Y mientras tanto, porque había que subsistir, desarrolló una calificada labor de fotografía industrial, apoyado en la bonanza económica de tiempos que ahora parecen míticos y exigían mostrar el auge del sector petróleo nacionalizado, el complejo hidroeléctrico del Guri y la infinidad de logros que alguna vez nos hicieron creer que teníamos al porvenir agarrado por las barbas.

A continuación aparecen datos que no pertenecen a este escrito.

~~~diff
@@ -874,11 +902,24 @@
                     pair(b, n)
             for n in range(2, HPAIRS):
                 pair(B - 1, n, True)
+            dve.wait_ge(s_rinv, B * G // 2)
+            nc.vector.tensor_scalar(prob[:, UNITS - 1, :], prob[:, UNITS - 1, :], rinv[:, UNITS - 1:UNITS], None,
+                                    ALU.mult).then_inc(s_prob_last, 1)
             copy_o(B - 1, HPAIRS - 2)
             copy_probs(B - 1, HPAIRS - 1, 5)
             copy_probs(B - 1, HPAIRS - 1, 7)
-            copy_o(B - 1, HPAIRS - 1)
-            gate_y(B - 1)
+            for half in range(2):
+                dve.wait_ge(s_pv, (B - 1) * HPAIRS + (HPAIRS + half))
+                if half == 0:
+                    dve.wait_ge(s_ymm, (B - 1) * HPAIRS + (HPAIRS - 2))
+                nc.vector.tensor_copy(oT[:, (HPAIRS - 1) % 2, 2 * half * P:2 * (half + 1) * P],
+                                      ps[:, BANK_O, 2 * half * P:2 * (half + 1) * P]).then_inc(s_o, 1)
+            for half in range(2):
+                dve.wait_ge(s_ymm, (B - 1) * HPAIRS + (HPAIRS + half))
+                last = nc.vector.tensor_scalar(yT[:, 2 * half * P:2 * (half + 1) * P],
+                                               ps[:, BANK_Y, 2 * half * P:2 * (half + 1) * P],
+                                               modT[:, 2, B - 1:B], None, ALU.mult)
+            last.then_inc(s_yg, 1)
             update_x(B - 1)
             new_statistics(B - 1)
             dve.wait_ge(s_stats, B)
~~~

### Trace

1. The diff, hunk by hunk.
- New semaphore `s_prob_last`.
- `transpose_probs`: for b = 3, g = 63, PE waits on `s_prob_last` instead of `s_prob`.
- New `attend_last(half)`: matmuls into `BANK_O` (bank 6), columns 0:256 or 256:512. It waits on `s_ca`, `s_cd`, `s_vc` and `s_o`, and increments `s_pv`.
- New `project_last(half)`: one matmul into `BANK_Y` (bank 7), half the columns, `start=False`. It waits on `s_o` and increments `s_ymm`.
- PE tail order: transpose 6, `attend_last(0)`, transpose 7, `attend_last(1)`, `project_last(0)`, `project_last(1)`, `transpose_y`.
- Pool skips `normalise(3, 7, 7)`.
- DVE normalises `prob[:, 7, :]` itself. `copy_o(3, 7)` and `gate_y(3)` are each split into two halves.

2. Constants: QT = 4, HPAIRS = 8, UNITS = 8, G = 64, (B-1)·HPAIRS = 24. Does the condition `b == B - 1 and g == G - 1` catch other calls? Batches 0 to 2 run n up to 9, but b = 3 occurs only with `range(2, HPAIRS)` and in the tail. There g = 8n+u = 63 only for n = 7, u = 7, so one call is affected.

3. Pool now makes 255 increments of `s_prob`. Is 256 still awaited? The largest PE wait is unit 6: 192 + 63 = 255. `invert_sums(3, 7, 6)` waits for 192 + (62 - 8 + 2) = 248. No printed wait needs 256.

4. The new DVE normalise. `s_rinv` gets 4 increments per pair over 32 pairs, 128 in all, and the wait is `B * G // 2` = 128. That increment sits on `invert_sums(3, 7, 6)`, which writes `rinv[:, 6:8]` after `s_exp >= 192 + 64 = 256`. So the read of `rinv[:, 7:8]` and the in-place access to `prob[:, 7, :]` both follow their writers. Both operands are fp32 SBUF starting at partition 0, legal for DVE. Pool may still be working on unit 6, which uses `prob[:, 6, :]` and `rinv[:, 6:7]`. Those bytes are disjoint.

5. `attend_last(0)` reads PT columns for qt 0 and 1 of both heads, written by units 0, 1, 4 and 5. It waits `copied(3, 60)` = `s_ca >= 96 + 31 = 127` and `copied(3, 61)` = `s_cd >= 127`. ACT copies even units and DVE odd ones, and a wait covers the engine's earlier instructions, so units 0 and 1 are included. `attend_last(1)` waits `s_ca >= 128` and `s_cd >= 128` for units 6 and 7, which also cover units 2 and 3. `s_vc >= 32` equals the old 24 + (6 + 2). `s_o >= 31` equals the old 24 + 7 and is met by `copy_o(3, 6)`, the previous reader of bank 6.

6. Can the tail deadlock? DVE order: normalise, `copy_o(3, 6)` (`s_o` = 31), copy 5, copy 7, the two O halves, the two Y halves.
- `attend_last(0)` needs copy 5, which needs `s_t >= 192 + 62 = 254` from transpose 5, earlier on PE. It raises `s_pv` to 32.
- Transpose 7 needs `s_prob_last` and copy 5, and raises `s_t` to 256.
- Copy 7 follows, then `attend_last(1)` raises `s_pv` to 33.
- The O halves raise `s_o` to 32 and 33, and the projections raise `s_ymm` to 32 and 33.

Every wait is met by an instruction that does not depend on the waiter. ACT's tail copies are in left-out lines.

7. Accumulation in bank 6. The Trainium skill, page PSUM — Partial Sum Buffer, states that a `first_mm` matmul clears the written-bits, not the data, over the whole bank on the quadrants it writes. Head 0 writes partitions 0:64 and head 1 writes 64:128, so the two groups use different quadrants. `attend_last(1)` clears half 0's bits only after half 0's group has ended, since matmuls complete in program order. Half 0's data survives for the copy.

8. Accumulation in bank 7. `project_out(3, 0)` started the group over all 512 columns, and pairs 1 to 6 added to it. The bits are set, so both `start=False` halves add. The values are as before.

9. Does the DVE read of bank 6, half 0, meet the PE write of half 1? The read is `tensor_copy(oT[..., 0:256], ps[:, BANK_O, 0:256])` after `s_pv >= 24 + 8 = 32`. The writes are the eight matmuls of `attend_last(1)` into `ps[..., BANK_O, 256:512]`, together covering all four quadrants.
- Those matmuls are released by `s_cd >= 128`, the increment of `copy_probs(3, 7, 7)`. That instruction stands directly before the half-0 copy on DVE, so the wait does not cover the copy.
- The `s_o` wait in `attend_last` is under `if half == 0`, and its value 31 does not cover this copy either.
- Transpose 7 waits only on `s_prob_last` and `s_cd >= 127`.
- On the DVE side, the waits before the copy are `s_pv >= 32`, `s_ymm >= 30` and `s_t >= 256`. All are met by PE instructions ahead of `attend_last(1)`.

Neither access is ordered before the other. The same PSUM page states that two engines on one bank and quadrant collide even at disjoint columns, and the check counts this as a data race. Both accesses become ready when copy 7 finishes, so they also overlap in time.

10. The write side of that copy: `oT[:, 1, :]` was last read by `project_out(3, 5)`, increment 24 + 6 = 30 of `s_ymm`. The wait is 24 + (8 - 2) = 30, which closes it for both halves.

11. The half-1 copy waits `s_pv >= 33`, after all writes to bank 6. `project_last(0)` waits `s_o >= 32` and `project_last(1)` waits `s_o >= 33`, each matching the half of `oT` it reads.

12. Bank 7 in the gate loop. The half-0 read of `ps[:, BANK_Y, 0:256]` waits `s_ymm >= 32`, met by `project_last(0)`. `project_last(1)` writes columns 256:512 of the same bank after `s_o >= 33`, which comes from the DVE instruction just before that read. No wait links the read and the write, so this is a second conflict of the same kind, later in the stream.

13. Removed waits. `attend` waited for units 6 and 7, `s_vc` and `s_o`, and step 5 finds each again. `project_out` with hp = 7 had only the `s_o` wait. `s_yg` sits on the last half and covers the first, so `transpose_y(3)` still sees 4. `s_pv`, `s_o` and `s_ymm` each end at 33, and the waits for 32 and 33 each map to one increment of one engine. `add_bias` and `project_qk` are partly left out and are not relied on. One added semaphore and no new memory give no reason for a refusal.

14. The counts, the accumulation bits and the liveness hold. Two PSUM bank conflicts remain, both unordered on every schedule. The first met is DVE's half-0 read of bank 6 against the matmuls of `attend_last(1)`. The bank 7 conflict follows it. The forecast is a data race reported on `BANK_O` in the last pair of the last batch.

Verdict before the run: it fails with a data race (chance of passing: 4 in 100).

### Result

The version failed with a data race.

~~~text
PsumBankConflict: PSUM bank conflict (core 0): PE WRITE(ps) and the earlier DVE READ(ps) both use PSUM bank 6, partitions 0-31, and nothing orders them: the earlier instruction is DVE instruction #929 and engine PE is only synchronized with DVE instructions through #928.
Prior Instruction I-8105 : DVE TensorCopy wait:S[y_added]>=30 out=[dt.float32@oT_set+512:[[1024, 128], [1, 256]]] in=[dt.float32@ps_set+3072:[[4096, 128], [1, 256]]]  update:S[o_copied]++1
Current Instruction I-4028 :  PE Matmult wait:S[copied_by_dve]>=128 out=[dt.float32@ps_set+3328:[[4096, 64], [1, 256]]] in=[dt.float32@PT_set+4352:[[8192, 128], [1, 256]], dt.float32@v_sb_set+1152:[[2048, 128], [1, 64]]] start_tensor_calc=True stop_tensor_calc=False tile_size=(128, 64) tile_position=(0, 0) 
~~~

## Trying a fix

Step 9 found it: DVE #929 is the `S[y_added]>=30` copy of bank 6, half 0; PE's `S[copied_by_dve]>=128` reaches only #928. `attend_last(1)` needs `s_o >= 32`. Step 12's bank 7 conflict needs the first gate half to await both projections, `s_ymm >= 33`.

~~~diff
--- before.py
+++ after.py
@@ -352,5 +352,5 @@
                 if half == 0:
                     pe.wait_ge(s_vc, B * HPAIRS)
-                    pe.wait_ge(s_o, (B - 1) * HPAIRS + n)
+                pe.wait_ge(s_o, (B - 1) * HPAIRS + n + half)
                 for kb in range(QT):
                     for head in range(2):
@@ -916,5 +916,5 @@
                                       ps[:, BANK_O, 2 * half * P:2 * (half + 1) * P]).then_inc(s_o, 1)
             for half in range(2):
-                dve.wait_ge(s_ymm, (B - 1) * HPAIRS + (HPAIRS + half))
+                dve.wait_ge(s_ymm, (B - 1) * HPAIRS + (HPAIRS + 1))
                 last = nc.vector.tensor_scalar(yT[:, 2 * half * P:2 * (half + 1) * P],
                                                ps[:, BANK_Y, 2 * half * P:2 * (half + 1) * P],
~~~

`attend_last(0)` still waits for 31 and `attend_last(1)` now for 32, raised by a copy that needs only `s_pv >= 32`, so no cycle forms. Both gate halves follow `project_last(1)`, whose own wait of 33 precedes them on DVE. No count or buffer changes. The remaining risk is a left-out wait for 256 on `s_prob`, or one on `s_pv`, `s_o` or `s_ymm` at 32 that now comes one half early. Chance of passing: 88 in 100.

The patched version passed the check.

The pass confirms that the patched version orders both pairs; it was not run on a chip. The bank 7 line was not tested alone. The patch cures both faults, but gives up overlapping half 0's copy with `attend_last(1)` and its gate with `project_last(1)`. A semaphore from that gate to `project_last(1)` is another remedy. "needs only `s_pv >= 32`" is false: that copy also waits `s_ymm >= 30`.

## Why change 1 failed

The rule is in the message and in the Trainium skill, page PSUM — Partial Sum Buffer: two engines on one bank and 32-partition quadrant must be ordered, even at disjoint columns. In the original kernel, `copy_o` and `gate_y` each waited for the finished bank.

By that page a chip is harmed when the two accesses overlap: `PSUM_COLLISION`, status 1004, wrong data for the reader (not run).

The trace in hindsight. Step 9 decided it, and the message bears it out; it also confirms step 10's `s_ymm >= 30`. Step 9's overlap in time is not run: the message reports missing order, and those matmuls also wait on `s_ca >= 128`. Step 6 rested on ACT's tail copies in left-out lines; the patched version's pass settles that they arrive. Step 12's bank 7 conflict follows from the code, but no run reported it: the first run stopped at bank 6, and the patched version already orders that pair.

En el aire, quedaron, sin embargo, proyectos suscitados en los encuentros chispeantes y bien rociados que permitieron nuestras respectivas trashumancias y el desmadre nacional, que hubiesen ratificado su valía creadora: un circuito turístico por la isla que según Defoe cobijó la soledad de Robinson Crusoe; Cumarebo, exposición en Cataluña en homenaje a su gran amigo, el profesor Josep-María Cruxent, a quien secundó en sus búsquedas arqueológicas; un libro sobre las maravillosas maquetas del Musiú Jesús Ochoa, otro primo, arquitecto de fuste; un documental sobre la tribu negra de los Garifunas en la costa de Honduras, y un reportaje sobre el puente de Gustavo Eiffel que en ruta al Perú terminó enmohecido en las profundidades del macizo guayanés.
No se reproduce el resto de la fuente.